Увидев входящего Каридиуса, она радостно крикнула:
— Хэлло, Генри!
— Хэлло, Конни. Поздравлять еще не поздно?
— Не поздно будет и до конца моей жизни.
— Так пусть это будет как можно позже… Что вы здесь делаете?
— Изображаю конторского мальчика… штудирую законы.
— Штудируете законы?
— Да, мы с Солом решили, что в моем возрасте небезопасно иметь ребенка, вот я и изучаю законы.
— Гм-м, да… — Каридиус кивал головой, тщетно пытаясь найти связь между материнством и юриспруденцией. — А чем кончилось дело Эстовиа?
Миссис Мирберг прижала палец к губам и слегка покачала головой.

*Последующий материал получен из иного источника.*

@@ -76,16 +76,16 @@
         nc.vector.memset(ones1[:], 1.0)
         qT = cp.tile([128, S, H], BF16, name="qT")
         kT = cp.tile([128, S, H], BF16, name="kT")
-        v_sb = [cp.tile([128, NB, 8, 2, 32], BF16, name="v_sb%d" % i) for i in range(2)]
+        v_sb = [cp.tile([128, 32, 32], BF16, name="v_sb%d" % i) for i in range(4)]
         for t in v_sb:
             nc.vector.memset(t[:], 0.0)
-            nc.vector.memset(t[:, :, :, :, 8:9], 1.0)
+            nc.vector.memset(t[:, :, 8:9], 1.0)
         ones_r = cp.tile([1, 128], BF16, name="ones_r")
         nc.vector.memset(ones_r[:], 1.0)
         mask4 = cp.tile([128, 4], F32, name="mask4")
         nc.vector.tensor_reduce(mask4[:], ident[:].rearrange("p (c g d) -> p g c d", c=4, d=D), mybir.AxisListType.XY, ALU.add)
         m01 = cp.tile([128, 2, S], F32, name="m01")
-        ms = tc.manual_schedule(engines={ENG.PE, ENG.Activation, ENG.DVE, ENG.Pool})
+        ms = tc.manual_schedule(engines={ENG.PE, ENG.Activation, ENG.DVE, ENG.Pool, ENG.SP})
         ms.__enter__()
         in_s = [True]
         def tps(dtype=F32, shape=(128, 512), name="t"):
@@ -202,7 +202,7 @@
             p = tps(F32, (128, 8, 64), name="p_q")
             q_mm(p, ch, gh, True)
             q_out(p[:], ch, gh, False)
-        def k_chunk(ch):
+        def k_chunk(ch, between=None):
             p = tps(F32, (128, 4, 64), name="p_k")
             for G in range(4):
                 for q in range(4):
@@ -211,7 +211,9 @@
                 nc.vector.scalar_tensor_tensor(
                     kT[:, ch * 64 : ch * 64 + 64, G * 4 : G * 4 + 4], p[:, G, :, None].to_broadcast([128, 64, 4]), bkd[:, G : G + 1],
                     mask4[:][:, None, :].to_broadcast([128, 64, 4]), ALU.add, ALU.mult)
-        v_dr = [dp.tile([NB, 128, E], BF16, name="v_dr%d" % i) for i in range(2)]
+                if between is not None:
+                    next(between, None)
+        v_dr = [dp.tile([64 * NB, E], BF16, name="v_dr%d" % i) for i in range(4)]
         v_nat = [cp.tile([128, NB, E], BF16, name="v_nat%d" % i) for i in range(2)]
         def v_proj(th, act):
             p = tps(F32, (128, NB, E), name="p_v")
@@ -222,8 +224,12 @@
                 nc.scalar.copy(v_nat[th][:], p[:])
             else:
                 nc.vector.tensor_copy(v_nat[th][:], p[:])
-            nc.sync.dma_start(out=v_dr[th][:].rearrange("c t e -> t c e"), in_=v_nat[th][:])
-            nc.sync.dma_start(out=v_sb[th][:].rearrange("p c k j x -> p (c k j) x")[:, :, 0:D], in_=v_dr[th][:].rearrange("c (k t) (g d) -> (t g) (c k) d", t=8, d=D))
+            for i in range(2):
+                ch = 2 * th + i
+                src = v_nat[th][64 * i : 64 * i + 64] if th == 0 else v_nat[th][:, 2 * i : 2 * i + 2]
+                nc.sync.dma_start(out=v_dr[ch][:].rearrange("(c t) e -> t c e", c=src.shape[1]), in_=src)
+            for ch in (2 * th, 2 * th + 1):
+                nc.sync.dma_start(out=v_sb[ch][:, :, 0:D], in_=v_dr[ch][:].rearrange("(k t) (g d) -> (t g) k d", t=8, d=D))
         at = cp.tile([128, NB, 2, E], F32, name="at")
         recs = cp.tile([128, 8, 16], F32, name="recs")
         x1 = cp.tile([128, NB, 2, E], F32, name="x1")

— Ш-ш! — И прибавила равнодушным тоном! — Ничего интересного.
Каридиус подошел ближе.
— Что случилось?
— Анджело Эстовиа служит здесь, в конторе.
— Ах, да! Я слыхал об этом. Как прошло дело?
— Ни один свидетель обвинения против Канарелли не явился, дело и прекратили. Говорят, это часто делается: платят свидетелям, чтобы те не являлись.
Каридиус покачал головой; все женщины, подумал он, по природе реформаторы, но только до тех пор, пока не выйдут замуж, а тогда… куда девается их реформаторский пыл? В мире уже не оказывается ничего плохого и требующего изменения.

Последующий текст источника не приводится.